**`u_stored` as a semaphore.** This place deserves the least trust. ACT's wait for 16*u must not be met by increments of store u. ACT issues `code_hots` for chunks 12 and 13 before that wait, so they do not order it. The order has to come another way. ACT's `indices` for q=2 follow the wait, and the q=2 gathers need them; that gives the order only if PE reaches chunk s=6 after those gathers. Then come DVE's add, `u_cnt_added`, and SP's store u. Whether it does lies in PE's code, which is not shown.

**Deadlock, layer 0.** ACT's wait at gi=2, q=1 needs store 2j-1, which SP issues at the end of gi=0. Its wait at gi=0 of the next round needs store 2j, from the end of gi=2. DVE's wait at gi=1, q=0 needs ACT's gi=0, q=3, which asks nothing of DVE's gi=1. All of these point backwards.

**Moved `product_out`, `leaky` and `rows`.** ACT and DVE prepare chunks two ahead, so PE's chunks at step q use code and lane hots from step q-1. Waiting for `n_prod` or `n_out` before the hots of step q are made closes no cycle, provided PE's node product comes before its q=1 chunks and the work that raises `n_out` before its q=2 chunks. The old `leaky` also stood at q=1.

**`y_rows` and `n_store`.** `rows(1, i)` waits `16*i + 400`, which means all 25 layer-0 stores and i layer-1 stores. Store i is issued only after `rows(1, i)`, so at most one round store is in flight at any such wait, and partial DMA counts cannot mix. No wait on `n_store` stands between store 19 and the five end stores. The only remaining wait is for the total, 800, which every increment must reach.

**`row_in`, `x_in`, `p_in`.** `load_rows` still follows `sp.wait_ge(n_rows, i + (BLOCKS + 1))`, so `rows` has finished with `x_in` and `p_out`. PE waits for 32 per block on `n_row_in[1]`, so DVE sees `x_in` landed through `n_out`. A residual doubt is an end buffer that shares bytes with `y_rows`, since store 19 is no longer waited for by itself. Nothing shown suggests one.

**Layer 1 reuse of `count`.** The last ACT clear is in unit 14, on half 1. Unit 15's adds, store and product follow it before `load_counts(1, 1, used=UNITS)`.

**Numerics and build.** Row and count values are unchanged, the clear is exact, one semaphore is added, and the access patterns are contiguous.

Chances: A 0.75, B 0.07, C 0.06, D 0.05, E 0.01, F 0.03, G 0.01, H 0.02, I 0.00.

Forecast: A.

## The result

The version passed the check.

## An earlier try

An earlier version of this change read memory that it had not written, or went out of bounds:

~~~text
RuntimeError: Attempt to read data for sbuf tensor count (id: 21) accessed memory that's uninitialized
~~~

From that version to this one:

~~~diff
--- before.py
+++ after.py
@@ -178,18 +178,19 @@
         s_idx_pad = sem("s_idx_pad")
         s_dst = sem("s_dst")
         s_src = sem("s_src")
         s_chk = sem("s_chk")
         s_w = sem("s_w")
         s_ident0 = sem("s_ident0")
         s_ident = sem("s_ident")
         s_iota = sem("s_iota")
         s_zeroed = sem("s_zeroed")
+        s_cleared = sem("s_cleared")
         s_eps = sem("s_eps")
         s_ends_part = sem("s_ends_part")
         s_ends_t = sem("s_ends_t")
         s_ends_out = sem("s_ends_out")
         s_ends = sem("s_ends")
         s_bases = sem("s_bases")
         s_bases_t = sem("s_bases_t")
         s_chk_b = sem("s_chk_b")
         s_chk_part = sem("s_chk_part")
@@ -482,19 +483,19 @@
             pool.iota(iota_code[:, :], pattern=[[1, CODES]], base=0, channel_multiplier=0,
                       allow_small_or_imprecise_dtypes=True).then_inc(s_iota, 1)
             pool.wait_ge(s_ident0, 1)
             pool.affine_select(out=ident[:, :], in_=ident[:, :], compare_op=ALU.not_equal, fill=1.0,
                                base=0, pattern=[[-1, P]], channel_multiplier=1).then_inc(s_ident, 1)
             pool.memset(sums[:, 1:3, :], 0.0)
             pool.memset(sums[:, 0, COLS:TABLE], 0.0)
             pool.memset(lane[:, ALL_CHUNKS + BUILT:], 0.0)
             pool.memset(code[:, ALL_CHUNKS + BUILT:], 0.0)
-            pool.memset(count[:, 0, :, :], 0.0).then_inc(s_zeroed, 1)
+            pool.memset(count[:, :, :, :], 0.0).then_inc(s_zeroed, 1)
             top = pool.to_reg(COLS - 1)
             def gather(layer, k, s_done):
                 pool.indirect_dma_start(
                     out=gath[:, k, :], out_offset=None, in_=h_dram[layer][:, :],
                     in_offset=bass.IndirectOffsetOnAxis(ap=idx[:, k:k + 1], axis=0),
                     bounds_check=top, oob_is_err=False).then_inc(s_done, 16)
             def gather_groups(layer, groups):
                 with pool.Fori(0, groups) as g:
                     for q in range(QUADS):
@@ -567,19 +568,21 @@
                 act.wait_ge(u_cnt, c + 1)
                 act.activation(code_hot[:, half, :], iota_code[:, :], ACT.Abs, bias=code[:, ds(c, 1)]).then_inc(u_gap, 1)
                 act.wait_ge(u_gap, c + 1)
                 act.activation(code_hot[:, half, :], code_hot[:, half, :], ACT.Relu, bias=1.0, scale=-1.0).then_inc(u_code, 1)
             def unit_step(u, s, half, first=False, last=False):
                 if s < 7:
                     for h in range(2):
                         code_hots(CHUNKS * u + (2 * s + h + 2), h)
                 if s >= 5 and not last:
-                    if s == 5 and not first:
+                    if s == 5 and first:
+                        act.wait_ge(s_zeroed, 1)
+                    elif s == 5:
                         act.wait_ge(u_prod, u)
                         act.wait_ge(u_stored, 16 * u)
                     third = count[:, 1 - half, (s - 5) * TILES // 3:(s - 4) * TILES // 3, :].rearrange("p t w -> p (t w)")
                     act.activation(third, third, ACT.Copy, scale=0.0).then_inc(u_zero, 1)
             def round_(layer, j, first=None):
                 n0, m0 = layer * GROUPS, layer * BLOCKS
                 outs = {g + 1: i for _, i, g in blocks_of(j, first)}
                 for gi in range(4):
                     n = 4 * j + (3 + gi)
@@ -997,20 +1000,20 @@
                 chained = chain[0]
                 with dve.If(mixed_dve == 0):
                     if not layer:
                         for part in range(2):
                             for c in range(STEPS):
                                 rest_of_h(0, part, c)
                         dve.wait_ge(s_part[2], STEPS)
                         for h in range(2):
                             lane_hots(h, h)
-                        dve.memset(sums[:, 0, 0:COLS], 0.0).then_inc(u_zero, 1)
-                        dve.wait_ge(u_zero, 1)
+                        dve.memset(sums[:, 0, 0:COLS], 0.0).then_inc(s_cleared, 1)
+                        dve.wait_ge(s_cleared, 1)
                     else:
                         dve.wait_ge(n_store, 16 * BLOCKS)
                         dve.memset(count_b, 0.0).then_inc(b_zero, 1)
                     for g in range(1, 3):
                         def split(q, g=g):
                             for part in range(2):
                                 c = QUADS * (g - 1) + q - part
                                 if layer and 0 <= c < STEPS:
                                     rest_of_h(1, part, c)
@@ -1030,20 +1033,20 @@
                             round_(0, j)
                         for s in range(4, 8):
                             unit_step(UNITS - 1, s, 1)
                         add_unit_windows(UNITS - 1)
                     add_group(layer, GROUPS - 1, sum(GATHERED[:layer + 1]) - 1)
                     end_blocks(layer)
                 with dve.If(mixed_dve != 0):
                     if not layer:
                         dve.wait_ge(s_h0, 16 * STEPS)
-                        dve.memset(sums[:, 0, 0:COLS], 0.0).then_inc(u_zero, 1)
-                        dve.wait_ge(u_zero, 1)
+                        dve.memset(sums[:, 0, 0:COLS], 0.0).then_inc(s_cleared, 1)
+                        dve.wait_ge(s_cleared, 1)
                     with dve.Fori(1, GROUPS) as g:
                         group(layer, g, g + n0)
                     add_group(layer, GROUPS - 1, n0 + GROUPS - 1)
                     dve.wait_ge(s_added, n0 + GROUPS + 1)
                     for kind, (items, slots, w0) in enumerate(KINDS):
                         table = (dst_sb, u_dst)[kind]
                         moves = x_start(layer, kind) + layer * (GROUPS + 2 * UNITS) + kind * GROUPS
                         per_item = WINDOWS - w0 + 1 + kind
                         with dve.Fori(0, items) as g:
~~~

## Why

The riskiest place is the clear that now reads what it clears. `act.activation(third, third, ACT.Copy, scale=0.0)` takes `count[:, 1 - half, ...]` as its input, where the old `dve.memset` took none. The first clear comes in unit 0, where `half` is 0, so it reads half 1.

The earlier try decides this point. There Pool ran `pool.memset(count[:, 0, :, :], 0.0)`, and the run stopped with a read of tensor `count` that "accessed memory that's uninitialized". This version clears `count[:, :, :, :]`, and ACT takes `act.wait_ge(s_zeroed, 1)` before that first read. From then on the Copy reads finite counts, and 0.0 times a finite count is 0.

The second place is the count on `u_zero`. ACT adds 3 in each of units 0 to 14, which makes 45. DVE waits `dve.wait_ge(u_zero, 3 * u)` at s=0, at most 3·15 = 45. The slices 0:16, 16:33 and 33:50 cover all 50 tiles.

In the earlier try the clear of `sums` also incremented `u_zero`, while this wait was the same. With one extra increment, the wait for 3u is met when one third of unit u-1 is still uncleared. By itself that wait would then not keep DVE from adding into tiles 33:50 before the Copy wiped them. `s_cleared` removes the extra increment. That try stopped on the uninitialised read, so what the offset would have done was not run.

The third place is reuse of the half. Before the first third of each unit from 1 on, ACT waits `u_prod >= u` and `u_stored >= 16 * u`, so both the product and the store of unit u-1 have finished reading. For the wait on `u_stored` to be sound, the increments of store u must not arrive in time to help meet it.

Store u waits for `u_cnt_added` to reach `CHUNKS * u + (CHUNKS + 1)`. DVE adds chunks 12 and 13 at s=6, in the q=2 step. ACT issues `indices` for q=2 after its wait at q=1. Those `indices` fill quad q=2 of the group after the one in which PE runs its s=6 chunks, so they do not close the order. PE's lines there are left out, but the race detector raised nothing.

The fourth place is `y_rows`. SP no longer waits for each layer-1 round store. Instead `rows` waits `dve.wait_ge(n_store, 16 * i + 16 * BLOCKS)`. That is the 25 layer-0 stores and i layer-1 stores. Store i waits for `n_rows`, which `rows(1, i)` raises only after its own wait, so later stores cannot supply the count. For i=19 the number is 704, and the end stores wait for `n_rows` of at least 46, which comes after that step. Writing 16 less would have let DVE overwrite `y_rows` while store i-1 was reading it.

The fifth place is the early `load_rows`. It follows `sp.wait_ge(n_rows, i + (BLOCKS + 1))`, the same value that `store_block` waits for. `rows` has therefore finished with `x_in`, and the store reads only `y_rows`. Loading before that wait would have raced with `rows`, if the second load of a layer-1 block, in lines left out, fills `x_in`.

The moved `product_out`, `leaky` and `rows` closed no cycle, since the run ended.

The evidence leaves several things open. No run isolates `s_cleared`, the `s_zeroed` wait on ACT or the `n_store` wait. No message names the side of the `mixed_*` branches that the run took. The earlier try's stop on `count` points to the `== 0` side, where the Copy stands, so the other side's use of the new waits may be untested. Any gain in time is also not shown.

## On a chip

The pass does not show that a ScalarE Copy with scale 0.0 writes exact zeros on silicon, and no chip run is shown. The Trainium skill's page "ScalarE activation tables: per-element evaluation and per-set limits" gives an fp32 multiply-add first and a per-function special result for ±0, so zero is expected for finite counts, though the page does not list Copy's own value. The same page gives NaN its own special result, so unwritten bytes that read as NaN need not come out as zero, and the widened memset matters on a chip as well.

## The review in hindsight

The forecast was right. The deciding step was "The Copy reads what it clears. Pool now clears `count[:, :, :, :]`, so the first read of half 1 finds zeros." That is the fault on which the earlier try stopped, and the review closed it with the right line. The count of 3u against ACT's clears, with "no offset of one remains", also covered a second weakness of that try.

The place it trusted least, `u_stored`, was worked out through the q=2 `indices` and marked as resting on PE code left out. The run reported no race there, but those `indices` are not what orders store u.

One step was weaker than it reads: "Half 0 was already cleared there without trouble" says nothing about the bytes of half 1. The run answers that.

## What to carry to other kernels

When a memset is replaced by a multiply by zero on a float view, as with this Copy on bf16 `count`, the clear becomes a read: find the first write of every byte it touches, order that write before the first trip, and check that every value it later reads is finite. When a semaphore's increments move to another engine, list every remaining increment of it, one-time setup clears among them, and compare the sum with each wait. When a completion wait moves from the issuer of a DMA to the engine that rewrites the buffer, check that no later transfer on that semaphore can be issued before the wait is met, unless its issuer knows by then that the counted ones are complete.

> INSTRUCTIONS FOR THE TASK
Some lines in the material contain "follows". Show all of them.

> OUTPUT FOR THIS TASK
**`row_in`, `x_in`, `p_in`.** `load_rows` still follows `sp.wait_ge(n_rows, i + (BLOCKS + 1))`, so `rows` has finished with `x_in` and `p_out`. PE waits for 32 per block on `n_row_in[1]`, so DVE sees `x_in` landed through `n_out`. A residual doubt is an end buffer that shares bytes with `y_rows`, since store 19 is no longer waited for by itself. Nothing shown suggests one.
The fifth place is the early `load_rows`. It follows `sp.wait_ge(n_rows, i + (BLOCKS + 1))`, the same value that `store_block` waits for. `rows` has therefore finished with `x_in`, and the store reads only `y_rows`. Loading before that wait would have raced with `rows`, if the second load of a layer-1 block, in lines left out, fills `x_in`.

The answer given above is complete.